Facing a new problem. When there is a connection reset, that time Kamailio is crashing. During crash, I get below logs. Any idea why it is crashing and how can I avoid it.
*oot@B2BUA:/usr/local/src/scripts# 9(9557) : <core> [mem/q_malloc.c:431]: BUG: qm_free: bad pointer (nil) (out of memory block!) - aborting 0(9548) ALERT: <core> [main.c:742]: child process 9557 exited by a signal 6 0(9548) ALERT: <core> [main.c:745]: core was generated 0(9548) INFO: <core> [main.c:757]: INFO: terminating due to SIGCHLD 6(9554) INFO: <core> [main.c:808]: INFO: signal 15 received 8(9556) INFO: <core> [main.c:808]: INFO: signal 15 received 4(9552) INFO: <core> [main.c:808]: INFO: signal 15 received 5(9553) INFO: <core> [main.c:808]: INFO: signal 15 received 3(9551) INFO: <core> [main.c:808]: INFO: signal 15 received 7(9555) INFO: <core> [main.c:808]: INFO: signal 15 received 1(9549) INFO: <core> [main.c:808]: INFO: signal 15 received 2(9550) INFO: <core> [main.c:808]: INFO: signal 15 received 0(9548) : <core> [mem/q_malloc.c:431]: BUG: qm_free: bad pointer (nil) (out of memory block!) - aborting
THANKS kamal * On Thu, Oct 25, 2012 at 7:43 PM, Klaus Darilion < klaus.mailinglists@pernau.at> wrote:
Hi Kamal!
Are you familiar with SSL/TLS and certificates? With TLS the trust between TLS server and TLS client is usually via a trusted certification authority (CA). For example, if the intermediate proxy uses a certificate which is issued by CA FOOBAR-XYZ, the you have to configure Kamailio to accept certificates singed by FOOBAR-XYZ. This is done by copying the public root certificate of FOOBAR-XYZ to the Kamailio server and configure Kamailio to use the FOOBAR-XYZ certificate as trusted CA. Of course then you automatically also trust all others certificates issued by FOOBAR-XYZ.
To configure the trusted CAs use: http://kamailio.org/docs/**modules/3.3.x/modules/tls.**html#ca_listhttp://kamailio.org/docs/modules/3.3.x/modules/tls.html#ca_list
You could also disable the certificate validation with: http://kamailio.org/docs/**modules/3.3.x/modules/tls.** html#verify_certificatehttp://kamailio.org/docs/modules/3.3.x/modules/tls.html#verify_certificate
But of course this reduces TLS benefits to encryption-only.
regards Klaus
On 22.10.2012 13:53, Kamal Palei wrote:
Dear All I have modified kamailio,cfg and compiled all the modules with TLS enabled, and able to bring up the kamailio proxy properly.

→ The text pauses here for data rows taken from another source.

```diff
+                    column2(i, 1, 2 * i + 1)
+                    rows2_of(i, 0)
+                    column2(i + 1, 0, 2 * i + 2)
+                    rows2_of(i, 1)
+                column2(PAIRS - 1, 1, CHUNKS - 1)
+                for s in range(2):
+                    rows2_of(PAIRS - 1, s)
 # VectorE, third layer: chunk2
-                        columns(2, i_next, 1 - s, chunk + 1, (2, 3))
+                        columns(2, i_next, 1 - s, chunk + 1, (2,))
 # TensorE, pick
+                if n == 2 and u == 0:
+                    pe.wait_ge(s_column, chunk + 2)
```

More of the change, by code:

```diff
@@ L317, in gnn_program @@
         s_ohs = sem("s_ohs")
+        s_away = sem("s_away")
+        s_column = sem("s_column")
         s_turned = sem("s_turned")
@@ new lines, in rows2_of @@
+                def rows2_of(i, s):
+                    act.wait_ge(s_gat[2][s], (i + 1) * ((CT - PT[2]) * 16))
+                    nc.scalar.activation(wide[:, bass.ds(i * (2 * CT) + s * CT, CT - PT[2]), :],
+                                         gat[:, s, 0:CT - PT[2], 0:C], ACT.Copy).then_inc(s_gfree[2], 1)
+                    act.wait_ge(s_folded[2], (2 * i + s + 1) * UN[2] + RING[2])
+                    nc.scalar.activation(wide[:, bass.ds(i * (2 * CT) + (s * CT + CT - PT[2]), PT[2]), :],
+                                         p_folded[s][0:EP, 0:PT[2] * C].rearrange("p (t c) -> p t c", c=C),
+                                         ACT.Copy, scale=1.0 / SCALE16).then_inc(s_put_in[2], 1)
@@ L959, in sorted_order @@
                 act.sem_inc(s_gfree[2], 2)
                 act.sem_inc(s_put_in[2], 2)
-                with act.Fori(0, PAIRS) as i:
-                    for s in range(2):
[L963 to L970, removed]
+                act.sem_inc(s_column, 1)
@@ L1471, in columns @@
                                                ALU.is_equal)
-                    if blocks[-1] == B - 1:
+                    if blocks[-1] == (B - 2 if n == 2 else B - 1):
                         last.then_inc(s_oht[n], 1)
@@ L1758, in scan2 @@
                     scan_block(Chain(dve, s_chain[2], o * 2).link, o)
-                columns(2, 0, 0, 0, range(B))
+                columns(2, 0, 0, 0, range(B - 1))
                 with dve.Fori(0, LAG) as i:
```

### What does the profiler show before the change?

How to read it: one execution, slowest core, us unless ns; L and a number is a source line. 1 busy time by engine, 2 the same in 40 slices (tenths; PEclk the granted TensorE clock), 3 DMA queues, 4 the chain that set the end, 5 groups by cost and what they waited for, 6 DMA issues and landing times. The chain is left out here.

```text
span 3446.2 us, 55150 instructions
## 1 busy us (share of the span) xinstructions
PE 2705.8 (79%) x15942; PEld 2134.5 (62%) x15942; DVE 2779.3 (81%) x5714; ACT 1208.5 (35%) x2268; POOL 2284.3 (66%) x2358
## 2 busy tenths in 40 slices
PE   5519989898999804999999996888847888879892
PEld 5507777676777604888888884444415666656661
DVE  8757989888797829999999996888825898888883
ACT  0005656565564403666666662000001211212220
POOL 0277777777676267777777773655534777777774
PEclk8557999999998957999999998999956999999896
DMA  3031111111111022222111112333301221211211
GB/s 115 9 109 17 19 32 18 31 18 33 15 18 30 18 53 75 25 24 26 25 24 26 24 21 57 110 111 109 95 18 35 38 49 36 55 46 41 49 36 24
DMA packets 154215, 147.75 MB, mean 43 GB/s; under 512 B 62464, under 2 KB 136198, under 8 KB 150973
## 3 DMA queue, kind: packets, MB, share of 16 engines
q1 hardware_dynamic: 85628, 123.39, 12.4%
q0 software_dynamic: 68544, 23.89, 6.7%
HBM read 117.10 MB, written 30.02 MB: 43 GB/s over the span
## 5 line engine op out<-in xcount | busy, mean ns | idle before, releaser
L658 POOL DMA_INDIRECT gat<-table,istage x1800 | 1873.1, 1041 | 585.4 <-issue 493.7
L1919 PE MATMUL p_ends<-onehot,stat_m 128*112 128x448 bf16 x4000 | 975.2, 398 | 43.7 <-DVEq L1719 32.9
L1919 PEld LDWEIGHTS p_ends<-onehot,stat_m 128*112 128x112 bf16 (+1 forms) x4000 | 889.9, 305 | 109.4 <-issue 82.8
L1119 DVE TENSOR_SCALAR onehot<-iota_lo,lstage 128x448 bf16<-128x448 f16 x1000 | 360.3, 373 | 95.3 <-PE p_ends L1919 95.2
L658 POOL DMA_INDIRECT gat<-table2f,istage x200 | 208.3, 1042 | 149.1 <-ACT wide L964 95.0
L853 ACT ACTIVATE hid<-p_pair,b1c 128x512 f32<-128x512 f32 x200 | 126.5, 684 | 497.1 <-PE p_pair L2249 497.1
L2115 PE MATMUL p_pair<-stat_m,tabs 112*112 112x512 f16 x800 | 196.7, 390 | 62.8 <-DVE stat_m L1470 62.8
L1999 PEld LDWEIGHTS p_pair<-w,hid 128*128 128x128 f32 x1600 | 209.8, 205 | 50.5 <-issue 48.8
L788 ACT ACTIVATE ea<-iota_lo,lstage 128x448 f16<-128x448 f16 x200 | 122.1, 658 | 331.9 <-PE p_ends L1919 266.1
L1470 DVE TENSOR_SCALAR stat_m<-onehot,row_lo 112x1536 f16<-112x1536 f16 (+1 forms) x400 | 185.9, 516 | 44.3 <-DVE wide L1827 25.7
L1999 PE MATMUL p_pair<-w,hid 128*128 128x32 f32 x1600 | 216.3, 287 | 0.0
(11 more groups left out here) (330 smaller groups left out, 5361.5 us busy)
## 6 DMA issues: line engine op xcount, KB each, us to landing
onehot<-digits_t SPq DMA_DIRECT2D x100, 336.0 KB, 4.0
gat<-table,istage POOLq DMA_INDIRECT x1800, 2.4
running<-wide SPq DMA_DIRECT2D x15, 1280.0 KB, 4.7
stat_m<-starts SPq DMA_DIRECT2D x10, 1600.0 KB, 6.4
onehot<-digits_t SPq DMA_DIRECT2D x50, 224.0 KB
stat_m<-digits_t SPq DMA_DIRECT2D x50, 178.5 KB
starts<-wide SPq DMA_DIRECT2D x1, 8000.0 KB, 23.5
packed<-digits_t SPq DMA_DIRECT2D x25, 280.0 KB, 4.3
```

Kamailio proxy will receive the REGISTER message from endpoints in UDP , and want to send this REGISTER message to another intermediate proxy in TLS. For this purpose, I have added few lines in kamailio.cfg file as below.
I have created the certificates, private keys as explained by README file in kamailio-3.1.5/modules/tls/ path.
if(is_method("REGISTER")) { t_relay_to("tls:115.114.48.75:**443<http://115.114.48.75:443>exit(); }Looks like this is taking effect. When Kamailio receives REGISTER message it is trying to do handshake with intermediate proxy. I used wireshark to see the handshake messages.
- From Kamailio proxy, a TCP SYNC message is going to intermediate proxy.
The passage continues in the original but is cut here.